DATA PROVIDED:
______

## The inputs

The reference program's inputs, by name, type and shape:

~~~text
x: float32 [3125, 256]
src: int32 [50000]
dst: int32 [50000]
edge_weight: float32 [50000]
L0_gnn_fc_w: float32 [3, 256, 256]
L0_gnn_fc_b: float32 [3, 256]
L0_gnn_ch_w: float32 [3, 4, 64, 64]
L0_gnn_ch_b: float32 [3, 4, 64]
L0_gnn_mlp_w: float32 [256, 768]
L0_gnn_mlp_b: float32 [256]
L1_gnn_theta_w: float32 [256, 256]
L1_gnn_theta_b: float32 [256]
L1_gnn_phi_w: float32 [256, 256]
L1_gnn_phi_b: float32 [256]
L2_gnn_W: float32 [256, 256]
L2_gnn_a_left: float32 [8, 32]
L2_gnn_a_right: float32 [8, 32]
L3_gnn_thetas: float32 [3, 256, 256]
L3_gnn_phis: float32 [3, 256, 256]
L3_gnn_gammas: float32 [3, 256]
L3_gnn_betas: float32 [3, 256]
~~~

______

EXERCISE OBJECTIVE:
Would you report every line of the entries above containing the word "inputs"?

THE ANSWER:
## The inputs
The reference program's inputs, by name, type and shape:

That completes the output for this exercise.